Токката жизни - страница 17

стр.

Такая печать лежит на музыке Прокофьева, написанной им в пятилетие 1914–1918 годов. «Ферменты» этих грозных лет, сам темп меняющихся событий, воздух беспокойства и предчувствий, еще неясных в том кругу лиц, с которым связан был композитор, сказались и на небывалой творческой активности Прокофьева. Молодой, полный энергии, обретающий славную известность, он обретает как будто и особенно обостренные музыкальные нервы. Грядут гигантские сдвиги. Когда приближается катастрофический сдвиг в земной коре, первыми и лучше всяких приборов ощущают это близкие к природе живые существа. Когда приближаются сдвиги в человеческом обществе, первыми, и часто лучше политиков и экономистов, ощущают это люди искусства.

За пятилетие Прокофьев создает свыше полутора десятков крупных сочинений. Он пишет, он дает концерты, он настойчиво стремится к тому, чтобы его музыка звучала и издавалась, — он хочет, чтобы ее знали! И в это пятилетие он добивается своего — может быть, и г этому еще, что в те годы и у публики обострилось что-то в нервах, и она стала чутче воспринимать беспокойство, сарказм и трагедию… «Я начал понемногу знакомить народ с моим последним опусом — Сарказмами (всех 5, наиболее удачные два последних). Народ хватается за голову; одни — чтобы заткнуть уши, другие — чтобы выразить восторг, третьи — чтобы пожалеть бедного автора, когда-то много обещавшего». Так писал Прокофьев на фронт Мясковскому.

Конец 1914 года и начало следующего ушли на сочинение балета, о котором была договоренность с С. Дягилевым. Сюжет разрабатывал еще один Сергей — поэт Городецкий. Он был автором книги стихов, ставшей восемь лет назад событием в русской поэзии: сборник «Ярь» уводил читателя в мир язычества, к мифам, верованиям, обрядовым действам далекой славянской древности. Стихи были с прихотливой ритмикой, близкие народным наговорам и песенному фольклору, близкие к фольклору и по языку и по образности. В конце XIX — первых десятилетиях XX века в искусстве России пробудился интерес к славянскому прошлому, к Руси дохристианской. Например, в музыке «Весны священной» Стравинского воплотился и этот интерес и осмысление язычества как мира сильных, первозданных чувств, буйства жизненных сил, слитых с самой природой — с землей и с солнцем. Мощь и простота язычества явились противопоставлением дряхлости, усталости современного цивилизованного мира, изнеженности и апатии современного человека. Несколько смещая научно-исторические представления, говорили о языческой предхристианской Руси как о «Скифской Руси», хотя, как известно, скифы, эти возможные предшественники славянских племен, отстоят от позднего язычества и от Руси на добрый десяток веков в глубь времен. И вот образы «скифства» — язычества и послужили сюжетной основой балета Прокофьева «Ала и Лоллий». Недавно ставшая скандально-знаменитой «Весна» Стравинского сыграла тут свою роль, и Прокофьев не только не хотел отстать, но хотел и перепрыгнуть, уйти дальше. «Весьма возможно, я искал те же образы по-своему», — осторожно признался позже Прокофьев. Что и говорить, оба балета оказались «про одно и то же», и это сыграло свою роль в судьбе прокофьевского сочинения, как, впрочем, и многое другое, связанное с заказчиком — Дягилевым.
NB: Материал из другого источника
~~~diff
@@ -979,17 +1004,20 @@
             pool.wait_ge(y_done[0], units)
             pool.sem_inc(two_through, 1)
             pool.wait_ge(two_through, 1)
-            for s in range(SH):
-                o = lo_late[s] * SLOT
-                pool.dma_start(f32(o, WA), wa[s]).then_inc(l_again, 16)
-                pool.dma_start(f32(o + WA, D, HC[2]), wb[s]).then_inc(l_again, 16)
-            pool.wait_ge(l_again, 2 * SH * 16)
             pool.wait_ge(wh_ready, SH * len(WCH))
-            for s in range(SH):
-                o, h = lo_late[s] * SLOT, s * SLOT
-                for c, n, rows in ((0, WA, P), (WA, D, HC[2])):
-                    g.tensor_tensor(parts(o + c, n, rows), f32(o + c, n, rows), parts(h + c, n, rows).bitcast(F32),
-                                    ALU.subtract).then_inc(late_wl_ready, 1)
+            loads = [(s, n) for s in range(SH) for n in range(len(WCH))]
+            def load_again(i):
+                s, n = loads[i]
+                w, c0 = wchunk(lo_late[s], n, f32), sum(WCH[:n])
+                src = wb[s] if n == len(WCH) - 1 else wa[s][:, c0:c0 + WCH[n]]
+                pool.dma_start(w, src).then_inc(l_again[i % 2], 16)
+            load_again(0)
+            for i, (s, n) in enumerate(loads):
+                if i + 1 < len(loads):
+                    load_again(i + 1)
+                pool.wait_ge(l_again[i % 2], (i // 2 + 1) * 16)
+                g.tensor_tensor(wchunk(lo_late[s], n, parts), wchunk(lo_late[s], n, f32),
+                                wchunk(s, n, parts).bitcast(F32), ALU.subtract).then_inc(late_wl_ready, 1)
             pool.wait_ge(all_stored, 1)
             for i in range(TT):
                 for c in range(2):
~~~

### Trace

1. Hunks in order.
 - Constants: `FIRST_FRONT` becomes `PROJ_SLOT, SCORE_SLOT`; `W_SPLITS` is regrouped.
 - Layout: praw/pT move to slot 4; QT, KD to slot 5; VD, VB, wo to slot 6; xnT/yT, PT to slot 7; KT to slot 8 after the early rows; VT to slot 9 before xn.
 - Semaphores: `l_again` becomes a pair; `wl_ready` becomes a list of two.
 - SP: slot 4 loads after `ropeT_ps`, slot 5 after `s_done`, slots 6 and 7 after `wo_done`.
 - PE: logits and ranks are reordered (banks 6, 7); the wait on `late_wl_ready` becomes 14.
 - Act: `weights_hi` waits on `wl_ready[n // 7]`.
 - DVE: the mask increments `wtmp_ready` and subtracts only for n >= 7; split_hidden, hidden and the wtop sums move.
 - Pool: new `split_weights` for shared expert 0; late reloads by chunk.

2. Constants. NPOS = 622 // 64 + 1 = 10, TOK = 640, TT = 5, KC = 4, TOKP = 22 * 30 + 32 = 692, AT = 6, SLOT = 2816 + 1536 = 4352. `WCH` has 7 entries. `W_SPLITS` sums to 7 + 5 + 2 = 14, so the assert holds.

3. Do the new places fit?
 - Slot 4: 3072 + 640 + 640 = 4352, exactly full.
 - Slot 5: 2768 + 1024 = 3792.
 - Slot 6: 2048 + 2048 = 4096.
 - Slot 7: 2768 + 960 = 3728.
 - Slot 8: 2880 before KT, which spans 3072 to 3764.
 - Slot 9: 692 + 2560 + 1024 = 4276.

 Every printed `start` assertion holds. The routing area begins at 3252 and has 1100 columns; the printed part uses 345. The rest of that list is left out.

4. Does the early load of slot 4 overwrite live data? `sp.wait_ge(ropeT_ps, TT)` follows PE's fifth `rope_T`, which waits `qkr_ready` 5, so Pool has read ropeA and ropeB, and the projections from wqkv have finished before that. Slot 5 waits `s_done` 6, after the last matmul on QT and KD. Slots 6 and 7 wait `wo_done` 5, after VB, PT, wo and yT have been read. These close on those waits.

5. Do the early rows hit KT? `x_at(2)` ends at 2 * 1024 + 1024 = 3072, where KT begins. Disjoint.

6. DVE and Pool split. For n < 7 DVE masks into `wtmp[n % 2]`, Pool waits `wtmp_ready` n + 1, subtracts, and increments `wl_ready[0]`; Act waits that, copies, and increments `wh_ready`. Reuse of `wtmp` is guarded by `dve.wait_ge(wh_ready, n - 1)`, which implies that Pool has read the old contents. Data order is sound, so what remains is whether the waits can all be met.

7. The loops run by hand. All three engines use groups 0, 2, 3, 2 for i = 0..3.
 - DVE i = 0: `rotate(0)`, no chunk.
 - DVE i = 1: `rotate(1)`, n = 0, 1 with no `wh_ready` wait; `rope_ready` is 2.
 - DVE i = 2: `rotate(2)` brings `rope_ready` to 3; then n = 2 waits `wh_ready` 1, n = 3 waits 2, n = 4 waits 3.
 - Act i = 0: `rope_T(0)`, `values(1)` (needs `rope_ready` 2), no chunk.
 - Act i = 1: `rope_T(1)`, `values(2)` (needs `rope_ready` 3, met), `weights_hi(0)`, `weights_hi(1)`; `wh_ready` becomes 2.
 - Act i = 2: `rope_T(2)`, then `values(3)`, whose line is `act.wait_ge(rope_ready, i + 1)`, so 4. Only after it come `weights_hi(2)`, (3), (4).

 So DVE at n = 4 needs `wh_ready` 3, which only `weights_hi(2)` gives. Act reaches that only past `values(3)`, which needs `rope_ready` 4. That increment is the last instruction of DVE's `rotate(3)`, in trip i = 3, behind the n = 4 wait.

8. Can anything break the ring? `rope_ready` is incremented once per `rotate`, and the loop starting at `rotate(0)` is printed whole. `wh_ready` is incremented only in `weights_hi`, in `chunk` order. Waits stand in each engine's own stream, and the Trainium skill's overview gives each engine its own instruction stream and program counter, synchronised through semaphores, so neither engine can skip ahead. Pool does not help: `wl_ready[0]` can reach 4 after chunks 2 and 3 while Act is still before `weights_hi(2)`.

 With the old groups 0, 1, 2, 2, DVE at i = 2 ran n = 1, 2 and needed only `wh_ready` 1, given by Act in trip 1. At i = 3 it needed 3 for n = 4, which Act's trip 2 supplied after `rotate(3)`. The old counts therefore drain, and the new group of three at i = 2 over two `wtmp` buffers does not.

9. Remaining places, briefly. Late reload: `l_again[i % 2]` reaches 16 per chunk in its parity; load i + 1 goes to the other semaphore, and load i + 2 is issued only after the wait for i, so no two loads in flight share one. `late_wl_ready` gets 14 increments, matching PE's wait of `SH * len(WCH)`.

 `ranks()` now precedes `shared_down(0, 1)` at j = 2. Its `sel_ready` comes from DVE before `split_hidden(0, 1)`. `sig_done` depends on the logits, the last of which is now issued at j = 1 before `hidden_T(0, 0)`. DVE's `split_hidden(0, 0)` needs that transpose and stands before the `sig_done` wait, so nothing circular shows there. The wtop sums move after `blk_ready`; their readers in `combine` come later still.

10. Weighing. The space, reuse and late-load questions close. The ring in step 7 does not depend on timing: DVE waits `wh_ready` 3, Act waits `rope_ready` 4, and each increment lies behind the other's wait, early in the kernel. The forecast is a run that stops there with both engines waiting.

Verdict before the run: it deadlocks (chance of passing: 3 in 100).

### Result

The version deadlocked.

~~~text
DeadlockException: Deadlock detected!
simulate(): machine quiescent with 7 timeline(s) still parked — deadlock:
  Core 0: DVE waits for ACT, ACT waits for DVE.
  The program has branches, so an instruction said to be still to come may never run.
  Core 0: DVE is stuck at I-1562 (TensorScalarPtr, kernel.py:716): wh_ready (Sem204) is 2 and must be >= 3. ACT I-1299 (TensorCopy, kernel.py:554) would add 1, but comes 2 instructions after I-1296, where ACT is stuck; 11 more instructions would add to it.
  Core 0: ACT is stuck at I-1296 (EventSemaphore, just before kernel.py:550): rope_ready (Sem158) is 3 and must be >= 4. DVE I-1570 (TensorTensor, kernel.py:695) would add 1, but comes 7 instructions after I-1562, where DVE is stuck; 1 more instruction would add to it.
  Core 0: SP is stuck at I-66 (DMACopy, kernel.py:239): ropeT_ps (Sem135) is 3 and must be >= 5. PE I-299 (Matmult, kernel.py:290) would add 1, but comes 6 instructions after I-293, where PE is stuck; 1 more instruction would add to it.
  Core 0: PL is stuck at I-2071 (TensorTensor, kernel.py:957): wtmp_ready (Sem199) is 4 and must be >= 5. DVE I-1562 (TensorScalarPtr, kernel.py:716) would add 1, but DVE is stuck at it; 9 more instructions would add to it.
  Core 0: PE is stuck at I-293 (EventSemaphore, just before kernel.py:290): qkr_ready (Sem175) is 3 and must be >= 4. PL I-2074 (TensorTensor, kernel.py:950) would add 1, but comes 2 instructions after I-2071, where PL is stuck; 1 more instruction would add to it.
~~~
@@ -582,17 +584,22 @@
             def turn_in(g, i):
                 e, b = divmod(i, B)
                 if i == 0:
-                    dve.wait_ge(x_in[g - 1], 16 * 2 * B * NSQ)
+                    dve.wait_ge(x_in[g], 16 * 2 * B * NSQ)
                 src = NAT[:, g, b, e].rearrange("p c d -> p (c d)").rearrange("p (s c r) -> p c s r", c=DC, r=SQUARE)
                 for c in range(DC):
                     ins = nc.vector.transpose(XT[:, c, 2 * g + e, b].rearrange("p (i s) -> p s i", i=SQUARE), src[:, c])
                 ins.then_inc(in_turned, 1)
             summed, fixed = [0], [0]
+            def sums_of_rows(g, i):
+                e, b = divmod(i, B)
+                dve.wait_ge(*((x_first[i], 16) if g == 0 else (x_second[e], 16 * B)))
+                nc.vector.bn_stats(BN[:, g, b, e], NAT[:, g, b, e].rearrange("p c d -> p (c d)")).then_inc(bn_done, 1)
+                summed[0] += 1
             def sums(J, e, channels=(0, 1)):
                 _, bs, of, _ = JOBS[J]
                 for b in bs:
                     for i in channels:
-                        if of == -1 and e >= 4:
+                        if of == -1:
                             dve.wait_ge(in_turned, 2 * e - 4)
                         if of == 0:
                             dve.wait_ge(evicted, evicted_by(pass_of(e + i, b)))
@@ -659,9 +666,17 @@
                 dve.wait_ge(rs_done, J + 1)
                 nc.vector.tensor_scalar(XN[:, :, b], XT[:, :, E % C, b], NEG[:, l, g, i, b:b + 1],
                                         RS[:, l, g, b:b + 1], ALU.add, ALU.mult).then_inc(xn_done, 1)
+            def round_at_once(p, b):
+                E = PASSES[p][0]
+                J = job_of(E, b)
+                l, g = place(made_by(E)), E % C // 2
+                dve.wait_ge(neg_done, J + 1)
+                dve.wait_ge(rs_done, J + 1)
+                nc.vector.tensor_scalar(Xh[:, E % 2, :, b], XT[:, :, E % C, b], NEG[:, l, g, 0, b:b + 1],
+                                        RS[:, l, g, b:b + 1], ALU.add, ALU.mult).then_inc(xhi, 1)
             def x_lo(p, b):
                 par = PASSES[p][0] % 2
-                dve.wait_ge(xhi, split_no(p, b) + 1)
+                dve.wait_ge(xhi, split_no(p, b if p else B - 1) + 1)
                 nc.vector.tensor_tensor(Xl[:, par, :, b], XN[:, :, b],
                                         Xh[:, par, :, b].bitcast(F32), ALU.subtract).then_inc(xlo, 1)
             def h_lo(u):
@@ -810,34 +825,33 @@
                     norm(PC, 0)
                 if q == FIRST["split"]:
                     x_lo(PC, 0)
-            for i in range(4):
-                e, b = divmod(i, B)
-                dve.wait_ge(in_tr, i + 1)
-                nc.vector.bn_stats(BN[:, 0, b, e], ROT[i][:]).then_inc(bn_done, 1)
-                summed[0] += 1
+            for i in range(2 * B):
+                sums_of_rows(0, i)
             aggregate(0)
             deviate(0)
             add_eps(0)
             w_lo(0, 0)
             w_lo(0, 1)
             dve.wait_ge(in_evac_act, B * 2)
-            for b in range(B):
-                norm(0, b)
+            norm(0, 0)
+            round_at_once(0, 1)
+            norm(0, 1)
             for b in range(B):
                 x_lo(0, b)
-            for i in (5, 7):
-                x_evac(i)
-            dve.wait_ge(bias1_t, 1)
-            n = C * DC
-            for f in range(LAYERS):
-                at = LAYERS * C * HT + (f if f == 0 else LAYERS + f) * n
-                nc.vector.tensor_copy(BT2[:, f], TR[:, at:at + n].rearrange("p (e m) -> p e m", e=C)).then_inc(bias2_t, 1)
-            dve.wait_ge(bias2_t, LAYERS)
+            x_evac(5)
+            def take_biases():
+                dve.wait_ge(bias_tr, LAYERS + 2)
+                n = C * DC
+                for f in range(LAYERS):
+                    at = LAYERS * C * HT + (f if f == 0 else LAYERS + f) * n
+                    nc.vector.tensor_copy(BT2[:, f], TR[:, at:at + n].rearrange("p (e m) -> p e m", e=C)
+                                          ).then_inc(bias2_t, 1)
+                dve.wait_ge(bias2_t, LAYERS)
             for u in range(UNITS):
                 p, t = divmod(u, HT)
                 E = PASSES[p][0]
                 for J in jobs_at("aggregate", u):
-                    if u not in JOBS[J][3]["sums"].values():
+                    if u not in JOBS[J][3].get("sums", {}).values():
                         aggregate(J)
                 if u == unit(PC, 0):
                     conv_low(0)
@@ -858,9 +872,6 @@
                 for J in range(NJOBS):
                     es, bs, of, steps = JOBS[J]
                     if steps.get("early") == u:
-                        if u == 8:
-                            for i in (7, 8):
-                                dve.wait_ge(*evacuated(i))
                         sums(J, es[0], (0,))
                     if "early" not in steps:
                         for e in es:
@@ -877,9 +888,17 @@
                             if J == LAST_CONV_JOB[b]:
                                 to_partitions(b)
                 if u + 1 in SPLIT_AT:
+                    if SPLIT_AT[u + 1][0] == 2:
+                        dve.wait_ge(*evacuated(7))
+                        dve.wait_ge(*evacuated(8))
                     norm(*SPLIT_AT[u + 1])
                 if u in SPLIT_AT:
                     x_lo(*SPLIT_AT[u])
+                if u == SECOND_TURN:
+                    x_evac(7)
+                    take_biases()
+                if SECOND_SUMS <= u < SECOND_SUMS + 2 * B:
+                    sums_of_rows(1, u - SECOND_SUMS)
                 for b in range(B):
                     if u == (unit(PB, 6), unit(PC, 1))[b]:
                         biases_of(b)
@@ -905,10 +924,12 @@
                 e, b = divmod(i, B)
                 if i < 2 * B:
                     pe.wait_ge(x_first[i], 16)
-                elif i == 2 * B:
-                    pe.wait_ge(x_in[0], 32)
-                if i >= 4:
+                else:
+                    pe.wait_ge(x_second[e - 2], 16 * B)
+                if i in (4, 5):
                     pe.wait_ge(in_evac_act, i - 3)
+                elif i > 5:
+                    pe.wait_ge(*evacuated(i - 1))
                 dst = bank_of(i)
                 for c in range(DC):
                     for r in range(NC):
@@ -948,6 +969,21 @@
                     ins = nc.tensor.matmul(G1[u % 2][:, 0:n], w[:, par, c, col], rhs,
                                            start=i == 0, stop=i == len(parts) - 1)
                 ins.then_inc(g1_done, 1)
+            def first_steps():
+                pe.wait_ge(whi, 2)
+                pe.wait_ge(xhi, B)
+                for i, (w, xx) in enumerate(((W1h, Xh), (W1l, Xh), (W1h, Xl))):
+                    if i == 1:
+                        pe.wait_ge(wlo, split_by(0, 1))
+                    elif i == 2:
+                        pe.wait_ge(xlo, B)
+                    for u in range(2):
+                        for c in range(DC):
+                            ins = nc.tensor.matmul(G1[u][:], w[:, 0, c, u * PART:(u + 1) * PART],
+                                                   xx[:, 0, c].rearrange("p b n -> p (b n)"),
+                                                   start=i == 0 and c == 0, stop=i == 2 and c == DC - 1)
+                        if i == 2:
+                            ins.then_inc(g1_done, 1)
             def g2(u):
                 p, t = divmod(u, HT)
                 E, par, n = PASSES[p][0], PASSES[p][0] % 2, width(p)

Его антреприза переживала из-за начавшейся войны тяжелые времена, под угрозой было все дело. Можно представить, как Дягилев, человек не робкого десятка, умевший и побеждать и терпеть поражения, менял свои замыслы в зависимости от ситуации. Заказывая Прокофьеву балет на «русский сказочный или доисторический сюжет», Дягилев имел в виду интерес Европы к русскому, интерес, который сам же организовывал и сам же должен был подогревать постоянно. Но, узнав, что прокофьевское сочинение напоминает «Весну», он вполне мог усомниться в успехе. Вдобавок война все усложнила, заставила отказаться от намеченного, многие из артистов ушли из труппы, и скоро Дягилев очутился в трудном положении. Жил он тогда в Италии, где и получил сообщение, что Прокофьев балет написал, но написал нечто «несуразное»… Дягилев привык доверять только себе. Он зовет Прокофьева в Италию, в Рим, чтобы услышать, увидеть — кто знает, а вдруг именно эта «несуразная» музыка неизвестного на Западе композитора поправит дела антрепризы?